A collaboration between two medical societies and volunteers has created the largest public brain haemorrhage image database.
The creation of the brain haemorrhage image database stems from the most recent edition of the Radiology Society of North America (RSNA) Artificial Intelligence (AI) Challenge. The two medical societies, RSNA and the American Society of Neuroradiology (ASNR), along with 60 volunteers, have created the collection that includes expertly annotated images.
It is expected that the dataset will help to speed up the development of machine learning algorithms that will aid with the detection and characterisation of the life-threatening condition. Accuracy in diagnosing the presence and type of intracranial haemorrhage is a vital part of effective treatment, as even a small haemorrhage can lead to death if it is in a critical location.

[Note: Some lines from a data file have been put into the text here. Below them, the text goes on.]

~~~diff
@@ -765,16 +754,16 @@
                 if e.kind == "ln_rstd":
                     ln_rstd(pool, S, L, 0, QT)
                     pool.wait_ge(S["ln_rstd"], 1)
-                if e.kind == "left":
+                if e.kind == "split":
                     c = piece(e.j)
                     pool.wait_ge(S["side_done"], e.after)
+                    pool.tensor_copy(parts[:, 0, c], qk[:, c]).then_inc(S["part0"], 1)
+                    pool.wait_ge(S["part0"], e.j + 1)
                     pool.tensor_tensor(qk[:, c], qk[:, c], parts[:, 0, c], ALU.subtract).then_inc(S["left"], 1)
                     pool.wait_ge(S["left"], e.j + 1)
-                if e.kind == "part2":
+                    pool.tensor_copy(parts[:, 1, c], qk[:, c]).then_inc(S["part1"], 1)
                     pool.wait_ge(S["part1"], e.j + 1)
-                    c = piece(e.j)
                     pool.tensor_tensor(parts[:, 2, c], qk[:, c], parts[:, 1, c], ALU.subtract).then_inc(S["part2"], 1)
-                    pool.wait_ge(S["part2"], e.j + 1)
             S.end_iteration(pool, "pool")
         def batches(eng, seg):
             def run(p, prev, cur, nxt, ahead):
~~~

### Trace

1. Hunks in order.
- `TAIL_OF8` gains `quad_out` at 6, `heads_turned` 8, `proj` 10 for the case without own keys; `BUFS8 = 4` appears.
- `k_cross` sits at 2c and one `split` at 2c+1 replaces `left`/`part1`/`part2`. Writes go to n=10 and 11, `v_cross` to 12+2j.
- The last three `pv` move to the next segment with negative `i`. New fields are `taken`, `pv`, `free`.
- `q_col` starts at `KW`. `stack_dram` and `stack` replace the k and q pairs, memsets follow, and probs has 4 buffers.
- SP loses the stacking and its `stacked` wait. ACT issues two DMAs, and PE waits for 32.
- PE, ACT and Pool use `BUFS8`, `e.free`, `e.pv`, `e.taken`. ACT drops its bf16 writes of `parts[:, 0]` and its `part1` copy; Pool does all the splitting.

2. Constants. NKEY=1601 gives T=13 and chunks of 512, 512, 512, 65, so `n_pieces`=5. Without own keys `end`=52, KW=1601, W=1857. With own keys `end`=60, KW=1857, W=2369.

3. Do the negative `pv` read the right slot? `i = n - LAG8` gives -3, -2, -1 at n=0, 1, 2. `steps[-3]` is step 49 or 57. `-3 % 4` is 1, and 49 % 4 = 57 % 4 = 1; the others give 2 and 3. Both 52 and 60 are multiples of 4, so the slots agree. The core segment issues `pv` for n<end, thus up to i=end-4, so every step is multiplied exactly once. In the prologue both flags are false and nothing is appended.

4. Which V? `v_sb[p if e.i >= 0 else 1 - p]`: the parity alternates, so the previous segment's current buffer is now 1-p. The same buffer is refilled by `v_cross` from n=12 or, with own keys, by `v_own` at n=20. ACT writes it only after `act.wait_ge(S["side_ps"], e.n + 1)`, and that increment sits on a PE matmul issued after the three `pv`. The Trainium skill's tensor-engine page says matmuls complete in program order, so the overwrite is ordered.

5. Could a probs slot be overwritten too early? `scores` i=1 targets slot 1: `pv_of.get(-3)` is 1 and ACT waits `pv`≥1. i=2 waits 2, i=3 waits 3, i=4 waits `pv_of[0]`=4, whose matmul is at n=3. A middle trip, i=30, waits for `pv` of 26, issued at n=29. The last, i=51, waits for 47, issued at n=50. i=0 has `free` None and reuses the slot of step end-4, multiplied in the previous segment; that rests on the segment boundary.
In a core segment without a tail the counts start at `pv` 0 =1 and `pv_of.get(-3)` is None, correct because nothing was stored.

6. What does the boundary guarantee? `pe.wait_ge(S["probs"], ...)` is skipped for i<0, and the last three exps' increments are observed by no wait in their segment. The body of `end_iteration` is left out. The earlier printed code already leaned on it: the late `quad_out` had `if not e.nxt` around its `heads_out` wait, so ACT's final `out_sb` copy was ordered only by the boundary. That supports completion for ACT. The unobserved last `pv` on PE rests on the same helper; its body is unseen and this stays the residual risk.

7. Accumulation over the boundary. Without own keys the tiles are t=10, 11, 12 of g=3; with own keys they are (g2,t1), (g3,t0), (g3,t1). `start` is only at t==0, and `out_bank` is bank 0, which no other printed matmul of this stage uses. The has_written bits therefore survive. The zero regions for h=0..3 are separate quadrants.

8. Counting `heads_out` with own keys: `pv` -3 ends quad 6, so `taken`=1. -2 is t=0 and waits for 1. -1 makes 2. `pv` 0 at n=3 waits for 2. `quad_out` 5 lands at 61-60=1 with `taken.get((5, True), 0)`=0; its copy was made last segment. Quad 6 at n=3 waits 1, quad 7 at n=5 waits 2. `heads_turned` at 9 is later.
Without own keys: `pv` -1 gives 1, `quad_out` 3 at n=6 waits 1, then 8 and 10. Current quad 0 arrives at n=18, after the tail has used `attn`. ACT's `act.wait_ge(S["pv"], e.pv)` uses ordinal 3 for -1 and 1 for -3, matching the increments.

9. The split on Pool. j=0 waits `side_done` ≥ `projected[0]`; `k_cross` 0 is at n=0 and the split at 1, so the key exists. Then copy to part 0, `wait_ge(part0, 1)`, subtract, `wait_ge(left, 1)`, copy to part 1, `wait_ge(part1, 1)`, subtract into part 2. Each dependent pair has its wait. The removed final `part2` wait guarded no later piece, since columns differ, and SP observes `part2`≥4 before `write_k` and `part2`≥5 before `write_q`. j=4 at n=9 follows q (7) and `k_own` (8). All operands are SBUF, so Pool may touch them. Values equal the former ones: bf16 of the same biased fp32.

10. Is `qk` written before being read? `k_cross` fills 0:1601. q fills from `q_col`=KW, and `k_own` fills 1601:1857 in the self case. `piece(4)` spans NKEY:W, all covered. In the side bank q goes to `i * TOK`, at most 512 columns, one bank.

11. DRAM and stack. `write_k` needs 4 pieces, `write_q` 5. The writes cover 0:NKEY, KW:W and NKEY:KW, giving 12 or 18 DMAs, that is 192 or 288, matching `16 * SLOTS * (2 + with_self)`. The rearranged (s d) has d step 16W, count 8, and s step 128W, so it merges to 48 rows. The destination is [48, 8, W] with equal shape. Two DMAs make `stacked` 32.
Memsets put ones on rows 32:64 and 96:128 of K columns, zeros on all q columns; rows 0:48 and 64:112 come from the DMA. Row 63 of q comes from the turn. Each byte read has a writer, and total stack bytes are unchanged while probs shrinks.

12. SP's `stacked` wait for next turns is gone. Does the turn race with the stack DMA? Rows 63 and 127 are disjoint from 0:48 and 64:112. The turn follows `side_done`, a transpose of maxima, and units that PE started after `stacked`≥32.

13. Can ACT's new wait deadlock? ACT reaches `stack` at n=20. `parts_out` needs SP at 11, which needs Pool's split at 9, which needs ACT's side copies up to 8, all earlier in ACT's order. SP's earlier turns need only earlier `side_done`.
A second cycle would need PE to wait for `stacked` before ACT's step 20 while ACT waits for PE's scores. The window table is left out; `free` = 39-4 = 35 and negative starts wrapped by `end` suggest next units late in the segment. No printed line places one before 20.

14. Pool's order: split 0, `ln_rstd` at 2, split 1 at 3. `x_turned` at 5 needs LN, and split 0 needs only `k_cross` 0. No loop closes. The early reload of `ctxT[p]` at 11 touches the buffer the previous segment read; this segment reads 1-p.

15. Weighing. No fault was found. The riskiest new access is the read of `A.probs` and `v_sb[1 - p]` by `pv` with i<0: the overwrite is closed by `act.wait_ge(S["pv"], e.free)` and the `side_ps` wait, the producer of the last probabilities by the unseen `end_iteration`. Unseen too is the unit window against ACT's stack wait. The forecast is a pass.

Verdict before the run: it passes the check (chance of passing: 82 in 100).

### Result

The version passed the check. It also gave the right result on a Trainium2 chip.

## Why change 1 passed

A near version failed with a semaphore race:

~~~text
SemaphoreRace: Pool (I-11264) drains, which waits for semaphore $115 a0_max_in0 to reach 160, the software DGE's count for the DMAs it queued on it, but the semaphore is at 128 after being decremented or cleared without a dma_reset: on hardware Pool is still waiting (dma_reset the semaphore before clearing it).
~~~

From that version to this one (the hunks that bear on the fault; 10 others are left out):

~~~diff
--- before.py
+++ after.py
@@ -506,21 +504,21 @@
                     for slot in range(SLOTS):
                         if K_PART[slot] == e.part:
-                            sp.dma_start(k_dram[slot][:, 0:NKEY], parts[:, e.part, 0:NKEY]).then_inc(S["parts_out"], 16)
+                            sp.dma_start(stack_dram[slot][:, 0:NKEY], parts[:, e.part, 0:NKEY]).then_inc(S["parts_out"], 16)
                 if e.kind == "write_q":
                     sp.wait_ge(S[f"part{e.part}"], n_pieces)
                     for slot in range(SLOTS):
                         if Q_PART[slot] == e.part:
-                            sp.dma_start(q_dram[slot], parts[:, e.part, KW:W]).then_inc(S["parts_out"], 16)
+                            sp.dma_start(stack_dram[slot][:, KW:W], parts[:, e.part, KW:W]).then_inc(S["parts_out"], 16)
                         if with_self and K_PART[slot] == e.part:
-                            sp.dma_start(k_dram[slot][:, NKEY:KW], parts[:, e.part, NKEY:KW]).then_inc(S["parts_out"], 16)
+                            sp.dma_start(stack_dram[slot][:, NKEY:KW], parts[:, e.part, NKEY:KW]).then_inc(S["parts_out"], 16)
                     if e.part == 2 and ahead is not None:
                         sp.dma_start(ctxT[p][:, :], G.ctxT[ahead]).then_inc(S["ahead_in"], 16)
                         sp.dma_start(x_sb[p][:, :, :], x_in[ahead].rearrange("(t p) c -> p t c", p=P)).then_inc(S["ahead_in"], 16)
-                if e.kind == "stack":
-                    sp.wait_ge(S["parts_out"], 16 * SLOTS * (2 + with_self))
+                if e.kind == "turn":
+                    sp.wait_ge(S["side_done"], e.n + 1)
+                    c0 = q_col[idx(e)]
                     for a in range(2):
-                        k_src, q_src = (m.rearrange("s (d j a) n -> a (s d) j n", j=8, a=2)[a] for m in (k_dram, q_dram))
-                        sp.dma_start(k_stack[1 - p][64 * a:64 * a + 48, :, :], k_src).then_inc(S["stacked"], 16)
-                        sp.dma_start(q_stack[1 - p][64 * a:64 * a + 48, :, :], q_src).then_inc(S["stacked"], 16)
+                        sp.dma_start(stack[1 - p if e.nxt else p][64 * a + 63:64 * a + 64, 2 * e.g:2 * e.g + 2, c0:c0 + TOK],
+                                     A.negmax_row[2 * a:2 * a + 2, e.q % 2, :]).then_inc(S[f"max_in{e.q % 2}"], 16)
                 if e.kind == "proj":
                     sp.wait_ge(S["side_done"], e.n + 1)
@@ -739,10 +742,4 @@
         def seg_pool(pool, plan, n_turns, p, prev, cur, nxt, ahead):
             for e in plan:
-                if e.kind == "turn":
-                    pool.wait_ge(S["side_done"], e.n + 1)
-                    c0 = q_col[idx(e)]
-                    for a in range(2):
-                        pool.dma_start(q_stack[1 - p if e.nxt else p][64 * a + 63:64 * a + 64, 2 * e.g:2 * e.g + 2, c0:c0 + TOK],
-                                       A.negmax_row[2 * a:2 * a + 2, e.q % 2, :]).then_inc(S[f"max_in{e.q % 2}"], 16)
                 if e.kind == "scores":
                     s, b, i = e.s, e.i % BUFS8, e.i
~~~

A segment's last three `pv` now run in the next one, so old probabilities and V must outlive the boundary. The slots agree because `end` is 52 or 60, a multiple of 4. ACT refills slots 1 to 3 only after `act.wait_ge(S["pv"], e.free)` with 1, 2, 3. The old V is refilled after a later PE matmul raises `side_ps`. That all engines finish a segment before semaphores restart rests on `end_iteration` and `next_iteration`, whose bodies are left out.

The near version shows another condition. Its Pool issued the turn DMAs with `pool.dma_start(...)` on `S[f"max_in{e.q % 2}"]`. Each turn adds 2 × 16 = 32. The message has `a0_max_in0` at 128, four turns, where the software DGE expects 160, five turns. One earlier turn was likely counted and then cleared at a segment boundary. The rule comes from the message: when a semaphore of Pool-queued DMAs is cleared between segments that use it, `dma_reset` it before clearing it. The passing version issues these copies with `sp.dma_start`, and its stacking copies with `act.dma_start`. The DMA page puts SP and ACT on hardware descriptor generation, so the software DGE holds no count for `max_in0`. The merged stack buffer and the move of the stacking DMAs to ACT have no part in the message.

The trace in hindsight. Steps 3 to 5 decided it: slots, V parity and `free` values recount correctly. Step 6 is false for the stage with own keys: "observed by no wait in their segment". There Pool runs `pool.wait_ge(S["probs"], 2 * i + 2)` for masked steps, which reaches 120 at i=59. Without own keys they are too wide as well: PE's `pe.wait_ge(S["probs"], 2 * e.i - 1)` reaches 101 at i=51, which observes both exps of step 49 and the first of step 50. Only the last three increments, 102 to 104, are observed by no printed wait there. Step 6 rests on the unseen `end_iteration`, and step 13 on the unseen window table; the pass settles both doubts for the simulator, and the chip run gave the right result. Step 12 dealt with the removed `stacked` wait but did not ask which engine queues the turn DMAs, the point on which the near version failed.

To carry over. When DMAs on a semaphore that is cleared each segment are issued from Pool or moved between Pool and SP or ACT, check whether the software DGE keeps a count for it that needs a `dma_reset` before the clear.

The report has been published in in Radiology: Artificial Intelligence.
Creating datasets from scratch
Rather than using an existing dataset, the competition’s organisers set out to create one from scratch, compiling the images from Stanford University in Palo Alto, California, Universidade Federal de São Paulo in São Paulo, Brazil, and Thomas Jefferson University Hospital in Philadelphia, Pennsylvania.
Lead author, Dr Adam Flanders, neuroradiologist and professor at Thomas Jefferson University Hospital, commented: “The value of this challenge is to create a dataset that might lead to a generalisable solution, and the best way to do that is to train a model from data originating from multiple institutions that use a variety of CT scanners from various manufacturers, scanning protocols and a heterogeneous patient population.
“In this case, we had data from three institutions and international participation. The dataset is unique, not only in terms of the volume of abnormal images but also the heterogeneity of where they all came from.”
A total of 60 volunteers were selected to annotate 874,035 brain haemorrhage CT images in 25,312 unique exams. The volunteers marked each image as normal or abnormal. For the abnormal images, they indicated the haemorrhage subtype.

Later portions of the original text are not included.